This is something I don't fully understand when I look on this forum.
Every time a Creationist of any stripe or someone who says they're 'critical of evolution' talks about the theory of evolution, they only ever refer to it as Darwinism.
Darwinian evolution is no longer the accepted model for the theory of evolution. It has been superseded by the modern synthesis, and there have been talks of replacing it with the extended evolutionary synthesis or even the post-modern synthesis.
So I have to ask: why is it always Darwinism that is railed against?
This is not a direct answer to your question, but I think it is relevant. It is a brief note I wrote ten years ago, largely to myself, but I've posted it on one or two fora since. I can see a pedagogical argument against it, but I still think the political argument outweighs that.
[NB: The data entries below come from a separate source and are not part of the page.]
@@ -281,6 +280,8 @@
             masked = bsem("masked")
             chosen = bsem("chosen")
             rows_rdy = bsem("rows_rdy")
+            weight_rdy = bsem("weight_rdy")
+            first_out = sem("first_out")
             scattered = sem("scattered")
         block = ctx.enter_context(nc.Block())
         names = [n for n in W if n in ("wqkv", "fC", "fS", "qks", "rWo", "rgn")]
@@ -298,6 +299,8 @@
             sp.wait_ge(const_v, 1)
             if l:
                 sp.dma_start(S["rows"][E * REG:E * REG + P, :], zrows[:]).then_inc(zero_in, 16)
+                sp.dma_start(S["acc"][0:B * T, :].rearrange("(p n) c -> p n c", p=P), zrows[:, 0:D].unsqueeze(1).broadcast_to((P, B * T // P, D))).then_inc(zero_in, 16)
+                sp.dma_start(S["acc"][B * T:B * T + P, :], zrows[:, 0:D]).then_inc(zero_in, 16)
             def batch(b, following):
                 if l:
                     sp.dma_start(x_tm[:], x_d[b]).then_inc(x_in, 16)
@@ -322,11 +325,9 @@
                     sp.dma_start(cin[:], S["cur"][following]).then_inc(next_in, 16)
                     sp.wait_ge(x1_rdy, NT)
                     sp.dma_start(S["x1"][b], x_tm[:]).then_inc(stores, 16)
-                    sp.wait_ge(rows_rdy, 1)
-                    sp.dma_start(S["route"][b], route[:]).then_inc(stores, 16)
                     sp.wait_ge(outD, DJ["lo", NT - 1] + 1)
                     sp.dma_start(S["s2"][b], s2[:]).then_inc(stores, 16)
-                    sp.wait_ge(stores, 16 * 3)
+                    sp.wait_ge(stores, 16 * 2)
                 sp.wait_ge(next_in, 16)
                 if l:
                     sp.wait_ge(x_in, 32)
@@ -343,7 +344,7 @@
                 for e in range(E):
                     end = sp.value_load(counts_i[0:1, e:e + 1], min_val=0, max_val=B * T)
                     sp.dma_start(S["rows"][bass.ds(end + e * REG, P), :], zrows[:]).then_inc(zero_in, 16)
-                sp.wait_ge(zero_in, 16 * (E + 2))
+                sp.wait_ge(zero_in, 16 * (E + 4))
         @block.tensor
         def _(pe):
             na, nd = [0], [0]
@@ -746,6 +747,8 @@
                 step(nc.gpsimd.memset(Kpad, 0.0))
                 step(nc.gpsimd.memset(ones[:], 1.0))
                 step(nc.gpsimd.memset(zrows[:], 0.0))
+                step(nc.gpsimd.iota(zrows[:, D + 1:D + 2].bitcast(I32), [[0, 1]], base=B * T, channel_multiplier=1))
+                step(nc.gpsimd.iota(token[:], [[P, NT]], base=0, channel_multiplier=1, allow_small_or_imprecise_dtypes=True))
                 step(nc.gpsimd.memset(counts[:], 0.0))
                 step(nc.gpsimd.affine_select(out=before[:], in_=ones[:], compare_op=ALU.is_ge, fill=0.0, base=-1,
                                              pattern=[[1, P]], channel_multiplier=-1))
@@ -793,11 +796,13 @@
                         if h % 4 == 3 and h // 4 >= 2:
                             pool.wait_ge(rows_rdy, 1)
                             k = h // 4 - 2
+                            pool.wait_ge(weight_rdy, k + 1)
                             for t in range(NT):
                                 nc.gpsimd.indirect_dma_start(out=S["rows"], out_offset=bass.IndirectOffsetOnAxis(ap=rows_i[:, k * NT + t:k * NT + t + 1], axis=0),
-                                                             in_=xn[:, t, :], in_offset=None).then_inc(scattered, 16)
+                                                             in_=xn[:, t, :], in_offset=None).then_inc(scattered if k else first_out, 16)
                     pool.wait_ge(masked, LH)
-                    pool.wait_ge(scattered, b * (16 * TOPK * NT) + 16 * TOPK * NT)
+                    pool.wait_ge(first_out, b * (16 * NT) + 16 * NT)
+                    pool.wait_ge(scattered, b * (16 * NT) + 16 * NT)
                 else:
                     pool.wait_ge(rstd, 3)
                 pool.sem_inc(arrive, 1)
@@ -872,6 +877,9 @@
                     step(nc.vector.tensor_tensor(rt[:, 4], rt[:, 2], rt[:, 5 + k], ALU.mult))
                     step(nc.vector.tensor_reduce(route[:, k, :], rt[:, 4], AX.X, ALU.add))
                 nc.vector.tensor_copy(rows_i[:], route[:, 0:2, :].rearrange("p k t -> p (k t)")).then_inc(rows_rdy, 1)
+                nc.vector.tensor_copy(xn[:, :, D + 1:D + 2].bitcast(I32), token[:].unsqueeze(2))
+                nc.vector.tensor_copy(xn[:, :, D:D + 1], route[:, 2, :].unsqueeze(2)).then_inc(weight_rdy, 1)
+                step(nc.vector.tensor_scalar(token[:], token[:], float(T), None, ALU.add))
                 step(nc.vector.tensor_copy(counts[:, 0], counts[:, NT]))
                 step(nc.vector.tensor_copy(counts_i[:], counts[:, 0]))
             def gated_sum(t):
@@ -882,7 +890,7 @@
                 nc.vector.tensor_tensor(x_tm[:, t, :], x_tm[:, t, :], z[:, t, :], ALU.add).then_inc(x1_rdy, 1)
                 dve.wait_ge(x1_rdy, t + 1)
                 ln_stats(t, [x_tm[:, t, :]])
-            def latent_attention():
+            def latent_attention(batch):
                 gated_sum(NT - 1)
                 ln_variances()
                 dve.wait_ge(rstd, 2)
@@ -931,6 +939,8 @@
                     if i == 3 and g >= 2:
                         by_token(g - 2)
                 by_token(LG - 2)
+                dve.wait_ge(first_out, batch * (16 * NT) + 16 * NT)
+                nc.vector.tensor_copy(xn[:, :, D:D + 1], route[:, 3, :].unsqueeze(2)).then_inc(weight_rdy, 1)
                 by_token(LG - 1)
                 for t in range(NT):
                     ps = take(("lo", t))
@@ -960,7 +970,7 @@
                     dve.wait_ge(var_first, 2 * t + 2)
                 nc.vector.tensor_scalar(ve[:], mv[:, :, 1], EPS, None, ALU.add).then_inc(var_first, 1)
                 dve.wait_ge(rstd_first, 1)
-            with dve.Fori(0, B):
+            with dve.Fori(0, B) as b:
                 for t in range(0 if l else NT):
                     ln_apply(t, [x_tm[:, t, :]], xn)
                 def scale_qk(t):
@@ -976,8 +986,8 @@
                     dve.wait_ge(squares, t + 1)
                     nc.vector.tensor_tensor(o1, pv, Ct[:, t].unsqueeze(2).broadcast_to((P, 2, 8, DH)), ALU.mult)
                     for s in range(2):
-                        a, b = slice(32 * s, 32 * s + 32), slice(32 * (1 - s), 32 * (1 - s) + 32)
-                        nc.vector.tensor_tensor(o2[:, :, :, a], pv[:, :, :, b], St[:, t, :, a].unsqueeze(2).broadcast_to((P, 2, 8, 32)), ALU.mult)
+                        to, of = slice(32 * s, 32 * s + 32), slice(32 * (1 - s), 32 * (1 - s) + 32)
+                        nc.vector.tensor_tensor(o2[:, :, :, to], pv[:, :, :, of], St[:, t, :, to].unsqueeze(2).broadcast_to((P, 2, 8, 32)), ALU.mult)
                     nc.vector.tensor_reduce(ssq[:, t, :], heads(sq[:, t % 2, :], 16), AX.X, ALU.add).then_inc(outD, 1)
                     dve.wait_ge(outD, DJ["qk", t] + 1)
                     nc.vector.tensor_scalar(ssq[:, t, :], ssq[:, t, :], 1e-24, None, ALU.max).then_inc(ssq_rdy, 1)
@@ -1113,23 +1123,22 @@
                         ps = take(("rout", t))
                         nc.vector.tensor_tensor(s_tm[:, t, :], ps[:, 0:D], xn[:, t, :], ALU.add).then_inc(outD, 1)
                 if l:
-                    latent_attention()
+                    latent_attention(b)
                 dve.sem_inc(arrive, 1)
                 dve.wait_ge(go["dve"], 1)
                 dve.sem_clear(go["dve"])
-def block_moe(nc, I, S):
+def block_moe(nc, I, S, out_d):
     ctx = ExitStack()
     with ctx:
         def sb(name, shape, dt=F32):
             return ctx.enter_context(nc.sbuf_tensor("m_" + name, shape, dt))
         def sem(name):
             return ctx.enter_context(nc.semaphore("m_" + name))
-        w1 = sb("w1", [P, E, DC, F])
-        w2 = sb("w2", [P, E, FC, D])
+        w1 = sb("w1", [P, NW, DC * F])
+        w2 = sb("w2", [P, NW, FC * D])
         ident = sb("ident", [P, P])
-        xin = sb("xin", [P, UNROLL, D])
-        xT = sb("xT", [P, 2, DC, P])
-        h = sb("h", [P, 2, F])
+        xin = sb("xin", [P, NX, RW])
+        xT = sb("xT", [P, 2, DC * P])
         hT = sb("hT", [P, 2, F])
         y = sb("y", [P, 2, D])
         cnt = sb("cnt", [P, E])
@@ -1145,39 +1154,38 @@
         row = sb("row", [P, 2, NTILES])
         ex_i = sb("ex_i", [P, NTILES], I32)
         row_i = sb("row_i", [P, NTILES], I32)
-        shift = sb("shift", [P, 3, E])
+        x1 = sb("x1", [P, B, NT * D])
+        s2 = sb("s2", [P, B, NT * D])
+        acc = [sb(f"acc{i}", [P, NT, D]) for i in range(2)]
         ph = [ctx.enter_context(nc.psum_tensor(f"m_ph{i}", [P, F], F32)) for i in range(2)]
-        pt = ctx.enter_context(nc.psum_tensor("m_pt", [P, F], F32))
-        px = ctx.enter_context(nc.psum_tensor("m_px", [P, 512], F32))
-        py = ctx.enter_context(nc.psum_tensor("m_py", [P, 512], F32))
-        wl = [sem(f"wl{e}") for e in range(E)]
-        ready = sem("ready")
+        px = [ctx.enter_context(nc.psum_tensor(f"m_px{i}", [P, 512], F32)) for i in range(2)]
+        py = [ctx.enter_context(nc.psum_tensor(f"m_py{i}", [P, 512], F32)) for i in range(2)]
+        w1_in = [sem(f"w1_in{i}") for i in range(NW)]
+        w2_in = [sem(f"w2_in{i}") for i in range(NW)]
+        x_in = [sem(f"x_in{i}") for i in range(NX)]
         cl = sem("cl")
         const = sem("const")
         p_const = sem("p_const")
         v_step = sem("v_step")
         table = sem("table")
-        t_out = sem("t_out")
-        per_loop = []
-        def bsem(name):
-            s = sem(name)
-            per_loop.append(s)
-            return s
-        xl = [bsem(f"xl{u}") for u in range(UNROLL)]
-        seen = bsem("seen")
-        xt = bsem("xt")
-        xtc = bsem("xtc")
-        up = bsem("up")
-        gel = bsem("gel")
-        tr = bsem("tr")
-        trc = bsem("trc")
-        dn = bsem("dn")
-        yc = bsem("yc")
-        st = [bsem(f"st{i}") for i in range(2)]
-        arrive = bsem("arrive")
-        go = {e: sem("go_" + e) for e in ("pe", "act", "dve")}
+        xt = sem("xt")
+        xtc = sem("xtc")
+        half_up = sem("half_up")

Evolution – Is Darwinism Dead?
What we call something is, or at least should be, less important than what it is. Our understanding of evolutionary mechanisms is still far from complete and not fully integrated. Large steps have been taken over a century and a half. Is it important to mark those steps through different terminology? Important yes, but not necessarily essential.
Darwin's idea was accepted with surprising alacrity by the scientific community, supporting the claim by some that it was an idea whose time had come. (And Wallace’s independent derivation of the theory served to offer confirmation of that notion.) Yet by the turn of the century Darwinism was all but dead as people gravitated to mutation and the concepts of Mendel rediscovered by Bateman, de Vries and Corren. When the two concepts were fused in the 1930s and 40s did the resultant concept merit a new name? One could hardly call it Haldane/Huxley/Dhobzhanksy/Fisher/Simpson/Stebbins/Wright/ Mayrism, so the Modern Synthesis was born.
And now, more than half a century later, we've learnt even more about the mechanisms and processes, so much more that some people think a new name is in order. Is it?
I said at the outset that what we call something is, or at least should be, less important than what it is. But is this true? Darwin may have been the right man in the right place at the right time, but he ignited a revolution that is arguably of greater scientific importance than any other. His handful of principles still lies at the heart of evolutionary thought – descent with modification from a common ancestor. So my view is simple. Let's just call the current hypothesis and those that will develop in future, Darwinism. Direct, concise, effective.
And it has the secondary advantage that it will likely annoy the Creationists.
(Note: I've replaced a phrase, since it is, I think, disallowed by CF rules.)